There are two versions of Bubbagen currently maintained:
  • Version 1.8.2 features the original sakaki kernel version 4.3.0 and uses the "old" OpenRC init system which apart for some renamed commands and conf file locations is very much the same as the original Squeeze based Bubba OS used. Gentoo netconf offers quite a lot of options and I have vlan's and a PPPoE connection configured through it next to the base configuration managed by the web frontend.

    A disadvantage with this version is that networking can become confused when changing a lot of settings through the web frontend, in particular switching Wifi on and off, and you will need to restart the B3 using the button on the back of the device if that happens. Applying changed network settings also takes longer than your web browser will regard as a timeout and reloading the page in such a case is a bad idea because this will usually mean submitting the change to the network configuration again.

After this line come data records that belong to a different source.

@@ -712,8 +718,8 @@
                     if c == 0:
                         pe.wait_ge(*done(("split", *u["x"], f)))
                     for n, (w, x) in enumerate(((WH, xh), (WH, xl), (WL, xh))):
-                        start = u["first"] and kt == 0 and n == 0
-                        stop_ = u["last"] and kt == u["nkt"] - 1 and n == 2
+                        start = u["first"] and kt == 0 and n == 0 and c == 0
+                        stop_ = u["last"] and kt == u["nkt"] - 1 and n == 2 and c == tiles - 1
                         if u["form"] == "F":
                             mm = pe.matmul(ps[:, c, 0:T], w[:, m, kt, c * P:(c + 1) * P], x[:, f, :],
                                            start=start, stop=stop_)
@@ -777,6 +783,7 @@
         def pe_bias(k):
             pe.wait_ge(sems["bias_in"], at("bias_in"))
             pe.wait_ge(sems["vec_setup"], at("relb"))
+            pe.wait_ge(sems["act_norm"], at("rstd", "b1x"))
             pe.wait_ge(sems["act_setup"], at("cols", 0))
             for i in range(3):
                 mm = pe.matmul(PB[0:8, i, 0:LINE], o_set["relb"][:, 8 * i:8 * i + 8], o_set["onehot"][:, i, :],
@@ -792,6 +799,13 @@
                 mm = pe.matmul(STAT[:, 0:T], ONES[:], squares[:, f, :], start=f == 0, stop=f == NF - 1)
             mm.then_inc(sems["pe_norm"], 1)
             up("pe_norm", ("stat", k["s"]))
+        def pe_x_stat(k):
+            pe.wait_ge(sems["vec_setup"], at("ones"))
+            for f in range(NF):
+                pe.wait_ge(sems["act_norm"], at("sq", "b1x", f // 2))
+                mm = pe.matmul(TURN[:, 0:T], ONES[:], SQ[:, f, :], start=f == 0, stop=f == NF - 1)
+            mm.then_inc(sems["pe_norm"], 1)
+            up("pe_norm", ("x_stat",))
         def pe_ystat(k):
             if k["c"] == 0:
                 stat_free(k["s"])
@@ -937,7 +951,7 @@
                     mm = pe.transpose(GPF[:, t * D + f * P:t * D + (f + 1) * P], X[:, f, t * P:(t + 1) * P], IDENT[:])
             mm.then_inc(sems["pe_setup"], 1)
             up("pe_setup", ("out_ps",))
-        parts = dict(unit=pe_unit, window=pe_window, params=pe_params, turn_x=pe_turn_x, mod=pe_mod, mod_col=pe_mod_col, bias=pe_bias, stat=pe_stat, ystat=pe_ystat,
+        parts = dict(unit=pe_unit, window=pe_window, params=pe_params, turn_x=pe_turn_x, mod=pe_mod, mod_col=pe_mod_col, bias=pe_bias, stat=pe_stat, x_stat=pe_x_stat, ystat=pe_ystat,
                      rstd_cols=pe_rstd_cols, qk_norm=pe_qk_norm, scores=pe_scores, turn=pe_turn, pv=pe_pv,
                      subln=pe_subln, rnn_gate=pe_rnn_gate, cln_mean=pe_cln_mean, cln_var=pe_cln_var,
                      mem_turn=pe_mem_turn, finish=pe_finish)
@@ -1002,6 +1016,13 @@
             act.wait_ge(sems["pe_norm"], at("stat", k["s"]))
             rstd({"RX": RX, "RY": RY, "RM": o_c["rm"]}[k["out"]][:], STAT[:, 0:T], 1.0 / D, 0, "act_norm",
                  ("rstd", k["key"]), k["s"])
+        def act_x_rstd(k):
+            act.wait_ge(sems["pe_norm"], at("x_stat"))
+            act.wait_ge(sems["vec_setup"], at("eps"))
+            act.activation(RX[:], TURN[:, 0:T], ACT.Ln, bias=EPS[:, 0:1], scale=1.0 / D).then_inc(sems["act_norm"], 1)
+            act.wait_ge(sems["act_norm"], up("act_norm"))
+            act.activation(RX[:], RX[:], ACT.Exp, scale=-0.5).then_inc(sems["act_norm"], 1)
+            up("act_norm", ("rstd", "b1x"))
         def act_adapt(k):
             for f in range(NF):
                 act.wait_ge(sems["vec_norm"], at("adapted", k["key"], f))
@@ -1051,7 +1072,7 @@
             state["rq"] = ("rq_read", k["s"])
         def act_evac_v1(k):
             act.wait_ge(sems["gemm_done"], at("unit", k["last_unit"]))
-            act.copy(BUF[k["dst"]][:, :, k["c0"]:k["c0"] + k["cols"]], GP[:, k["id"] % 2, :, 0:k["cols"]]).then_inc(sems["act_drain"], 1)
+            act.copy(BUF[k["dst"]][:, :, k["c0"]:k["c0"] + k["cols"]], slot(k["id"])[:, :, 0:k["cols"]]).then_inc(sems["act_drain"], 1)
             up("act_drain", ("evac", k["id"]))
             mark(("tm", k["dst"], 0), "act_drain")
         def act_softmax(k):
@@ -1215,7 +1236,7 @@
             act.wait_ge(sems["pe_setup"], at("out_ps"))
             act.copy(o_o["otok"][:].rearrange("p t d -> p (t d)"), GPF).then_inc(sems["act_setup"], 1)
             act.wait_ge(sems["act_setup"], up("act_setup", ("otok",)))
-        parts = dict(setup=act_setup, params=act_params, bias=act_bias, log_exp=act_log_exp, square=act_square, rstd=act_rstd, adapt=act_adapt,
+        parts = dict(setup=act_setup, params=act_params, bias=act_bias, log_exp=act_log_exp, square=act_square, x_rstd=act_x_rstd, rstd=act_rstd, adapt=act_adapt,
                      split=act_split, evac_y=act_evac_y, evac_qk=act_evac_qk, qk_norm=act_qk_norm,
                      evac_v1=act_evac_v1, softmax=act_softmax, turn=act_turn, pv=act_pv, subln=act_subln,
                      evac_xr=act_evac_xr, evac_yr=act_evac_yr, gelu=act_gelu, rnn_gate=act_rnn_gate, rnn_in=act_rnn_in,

  • Version 1.8.5 has a modified kernel. Still 4.3.0, but it uses systemd for starting services. The network configuration backend is Gnome NetworkManager which is a lot quicker in applying changes. An additional advantage is that this release actively monitors network connections and you can reset a DHCP lease (or switch to fallback) by simply unplugging the network cable and back again.

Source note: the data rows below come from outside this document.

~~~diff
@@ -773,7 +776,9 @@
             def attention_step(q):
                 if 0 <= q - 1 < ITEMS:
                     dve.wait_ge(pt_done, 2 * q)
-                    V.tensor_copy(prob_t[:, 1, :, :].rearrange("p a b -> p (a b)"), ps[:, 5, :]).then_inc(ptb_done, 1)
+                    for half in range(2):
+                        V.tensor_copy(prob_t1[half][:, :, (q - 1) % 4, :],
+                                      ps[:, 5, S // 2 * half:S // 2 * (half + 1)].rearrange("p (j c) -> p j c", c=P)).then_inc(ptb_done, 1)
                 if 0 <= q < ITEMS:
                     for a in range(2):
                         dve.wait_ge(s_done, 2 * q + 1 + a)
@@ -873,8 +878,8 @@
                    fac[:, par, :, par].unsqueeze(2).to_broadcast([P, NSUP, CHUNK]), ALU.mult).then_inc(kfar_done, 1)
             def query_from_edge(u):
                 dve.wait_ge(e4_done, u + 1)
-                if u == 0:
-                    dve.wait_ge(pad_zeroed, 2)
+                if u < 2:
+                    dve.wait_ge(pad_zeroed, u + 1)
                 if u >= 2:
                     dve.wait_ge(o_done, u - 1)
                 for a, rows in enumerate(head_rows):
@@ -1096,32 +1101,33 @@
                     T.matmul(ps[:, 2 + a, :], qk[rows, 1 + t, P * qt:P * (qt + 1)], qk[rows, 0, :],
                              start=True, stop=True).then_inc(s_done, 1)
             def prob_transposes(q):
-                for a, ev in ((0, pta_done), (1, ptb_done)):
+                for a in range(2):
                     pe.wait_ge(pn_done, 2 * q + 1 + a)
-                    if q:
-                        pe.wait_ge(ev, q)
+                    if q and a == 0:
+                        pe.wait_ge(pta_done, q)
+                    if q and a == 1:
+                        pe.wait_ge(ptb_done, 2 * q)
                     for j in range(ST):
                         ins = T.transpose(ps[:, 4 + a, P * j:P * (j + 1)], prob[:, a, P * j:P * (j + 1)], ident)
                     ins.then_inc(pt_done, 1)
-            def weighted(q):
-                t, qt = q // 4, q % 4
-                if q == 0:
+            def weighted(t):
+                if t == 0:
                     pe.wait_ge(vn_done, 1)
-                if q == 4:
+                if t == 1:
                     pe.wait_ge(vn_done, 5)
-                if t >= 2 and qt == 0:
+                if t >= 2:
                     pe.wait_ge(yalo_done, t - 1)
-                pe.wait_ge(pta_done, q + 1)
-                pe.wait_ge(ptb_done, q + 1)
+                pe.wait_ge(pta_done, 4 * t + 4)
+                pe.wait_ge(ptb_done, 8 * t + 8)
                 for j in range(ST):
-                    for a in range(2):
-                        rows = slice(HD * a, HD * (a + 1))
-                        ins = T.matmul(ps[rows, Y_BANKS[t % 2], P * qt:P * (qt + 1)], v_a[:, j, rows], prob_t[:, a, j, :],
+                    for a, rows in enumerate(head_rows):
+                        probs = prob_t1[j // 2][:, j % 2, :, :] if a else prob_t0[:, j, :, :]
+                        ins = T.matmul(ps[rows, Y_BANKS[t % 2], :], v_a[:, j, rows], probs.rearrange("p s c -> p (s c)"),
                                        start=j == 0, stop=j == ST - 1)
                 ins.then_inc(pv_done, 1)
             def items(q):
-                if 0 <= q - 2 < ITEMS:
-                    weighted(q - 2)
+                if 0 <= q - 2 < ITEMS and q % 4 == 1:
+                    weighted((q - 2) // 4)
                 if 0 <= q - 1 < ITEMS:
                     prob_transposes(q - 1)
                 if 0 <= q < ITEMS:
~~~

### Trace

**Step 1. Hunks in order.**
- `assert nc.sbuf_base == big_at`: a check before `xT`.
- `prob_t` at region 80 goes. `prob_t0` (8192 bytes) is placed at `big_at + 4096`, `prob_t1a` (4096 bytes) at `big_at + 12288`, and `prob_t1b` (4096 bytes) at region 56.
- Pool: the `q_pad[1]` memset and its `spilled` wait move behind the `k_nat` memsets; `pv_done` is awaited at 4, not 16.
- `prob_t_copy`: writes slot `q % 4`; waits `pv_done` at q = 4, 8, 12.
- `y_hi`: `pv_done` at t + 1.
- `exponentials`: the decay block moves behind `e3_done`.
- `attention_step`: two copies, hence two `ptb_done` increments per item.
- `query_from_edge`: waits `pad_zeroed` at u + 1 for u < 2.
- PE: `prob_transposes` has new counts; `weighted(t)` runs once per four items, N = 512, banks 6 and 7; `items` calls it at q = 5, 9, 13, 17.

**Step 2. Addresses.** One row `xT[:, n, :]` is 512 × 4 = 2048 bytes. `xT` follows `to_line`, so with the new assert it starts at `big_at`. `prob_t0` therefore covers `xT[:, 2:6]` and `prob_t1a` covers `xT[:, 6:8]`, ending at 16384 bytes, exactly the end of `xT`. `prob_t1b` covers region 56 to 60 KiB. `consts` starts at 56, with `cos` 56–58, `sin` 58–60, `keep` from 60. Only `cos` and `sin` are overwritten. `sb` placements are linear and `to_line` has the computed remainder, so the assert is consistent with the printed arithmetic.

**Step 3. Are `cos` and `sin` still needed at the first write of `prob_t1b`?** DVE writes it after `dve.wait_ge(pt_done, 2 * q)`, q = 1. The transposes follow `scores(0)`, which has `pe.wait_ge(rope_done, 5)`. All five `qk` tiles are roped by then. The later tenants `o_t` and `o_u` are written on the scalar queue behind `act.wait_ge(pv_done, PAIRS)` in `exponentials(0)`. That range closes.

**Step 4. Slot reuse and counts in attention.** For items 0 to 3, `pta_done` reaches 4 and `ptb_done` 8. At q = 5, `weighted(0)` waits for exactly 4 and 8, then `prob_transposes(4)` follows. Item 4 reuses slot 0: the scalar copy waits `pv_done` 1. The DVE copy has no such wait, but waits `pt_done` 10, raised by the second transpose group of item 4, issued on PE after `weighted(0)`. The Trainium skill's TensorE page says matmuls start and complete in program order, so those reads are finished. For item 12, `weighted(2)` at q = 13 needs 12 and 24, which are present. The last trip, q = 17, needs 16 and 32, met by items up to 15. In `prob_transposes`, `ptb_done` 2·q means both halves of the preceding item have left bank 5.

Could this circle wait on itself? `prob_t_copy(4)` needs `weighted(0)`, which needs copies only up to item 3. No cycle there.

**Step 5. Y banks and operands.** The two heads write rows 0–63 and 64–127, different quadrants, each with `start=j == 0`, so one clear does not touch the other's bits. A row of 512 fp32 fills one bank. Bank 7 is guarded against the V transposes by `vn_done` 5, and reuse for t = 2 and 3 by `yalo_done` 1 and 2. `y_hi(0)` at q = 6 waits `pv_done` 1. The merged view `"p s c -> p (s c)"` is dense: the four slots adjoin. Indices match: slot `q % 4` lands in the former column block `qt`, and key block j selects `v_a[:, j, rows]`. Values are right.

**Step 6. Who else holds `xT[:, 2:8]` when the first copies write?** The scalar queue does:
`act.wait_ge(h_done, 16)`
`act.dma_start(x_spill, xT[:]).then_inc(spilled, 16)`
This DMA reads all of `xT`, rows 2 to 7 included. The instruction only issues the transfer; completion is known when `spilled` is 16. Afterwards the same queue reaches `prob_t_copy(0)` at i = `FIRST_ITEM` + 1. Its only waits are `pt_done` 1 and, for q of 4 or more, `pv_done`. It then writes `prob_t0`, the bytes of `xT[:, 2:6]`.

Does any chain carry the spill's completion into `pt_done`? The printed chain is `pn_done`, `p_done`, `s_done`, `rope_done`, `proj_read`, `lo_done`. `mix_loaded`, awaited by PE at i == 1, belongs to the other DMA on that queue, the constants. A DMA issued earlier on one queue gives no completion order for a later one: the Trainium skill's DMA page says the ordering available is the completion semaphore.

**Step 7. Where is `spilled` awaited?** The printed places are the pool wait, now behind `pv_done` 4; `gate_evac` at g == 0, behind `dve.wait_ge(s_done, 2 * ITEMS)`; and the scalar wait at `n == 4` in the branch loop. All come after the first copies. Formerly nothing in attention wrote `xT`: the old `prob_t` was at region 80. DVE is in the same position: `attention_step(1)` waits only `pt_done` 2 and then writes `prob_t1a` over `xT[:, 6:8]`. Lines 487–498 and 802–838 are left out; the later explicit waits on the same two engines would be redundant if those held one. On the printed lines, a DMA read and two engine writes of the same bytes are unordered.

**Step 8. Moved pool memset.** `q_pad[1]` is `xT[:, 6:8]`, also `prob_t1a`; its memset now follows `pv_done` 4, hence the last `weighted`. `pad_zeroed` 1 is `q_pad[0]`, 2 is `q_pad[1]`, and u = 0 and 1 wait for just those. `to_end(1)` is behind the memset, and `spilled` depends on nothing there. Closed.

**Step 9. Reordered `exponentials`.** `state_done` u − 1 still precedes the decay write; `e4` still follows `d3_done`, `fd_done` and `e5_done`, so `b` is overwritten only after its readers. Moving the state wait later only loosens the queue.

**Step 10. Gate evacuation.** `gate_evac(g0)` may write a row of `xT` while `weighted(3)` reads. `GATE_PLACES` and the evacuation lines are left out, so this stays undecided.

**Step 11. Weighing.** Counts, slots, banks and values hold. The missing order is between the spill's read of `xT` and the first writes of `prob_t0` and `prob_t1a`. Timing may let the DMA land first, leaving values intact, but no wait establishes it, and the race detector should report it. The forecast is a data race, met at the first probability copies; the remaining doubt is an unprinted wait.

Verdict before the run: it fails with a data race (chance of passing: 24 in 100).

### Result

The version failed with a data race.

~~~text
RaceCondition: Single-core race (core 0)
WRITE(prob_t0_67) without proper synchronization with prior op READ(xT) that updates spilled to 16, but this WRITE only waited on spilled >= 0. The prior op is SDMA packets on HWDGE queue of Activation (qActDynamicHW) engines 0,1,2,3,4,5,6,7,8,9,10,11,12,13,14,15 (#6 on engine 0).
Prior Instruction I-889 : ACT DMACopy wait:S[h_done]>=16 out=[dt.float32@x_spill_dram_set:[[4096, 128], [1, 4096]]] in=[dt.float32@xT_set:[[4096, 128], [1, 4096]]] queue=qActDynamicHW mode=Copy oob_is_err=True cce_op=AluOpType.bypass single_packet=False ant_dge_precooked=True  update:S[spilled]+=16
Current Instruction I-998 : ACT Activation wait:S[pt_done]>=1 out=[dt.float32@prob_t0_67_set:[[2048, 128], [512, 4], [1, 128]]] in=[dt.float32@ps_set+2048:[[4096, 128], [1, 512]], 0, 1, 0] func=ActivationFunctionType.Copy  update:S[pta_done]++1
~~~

    A disadvantage is that Gnome NetworkManager does not support all methods from netconf and implementations such as PPPoE can be troublesome. It also does not allow setting multiple SSIDs for a Wifi AP, so this is still managed by hostapd (so you can create a guest SSID).
I'm currently involved in another project, but I'm considering pushing a 1.9.0 and 1.9.5 release featuring a newer kernel that addresses Dirty Cow. Most likely 4.4.26 stable, although still not marked as such for arm. Possibly around New Year.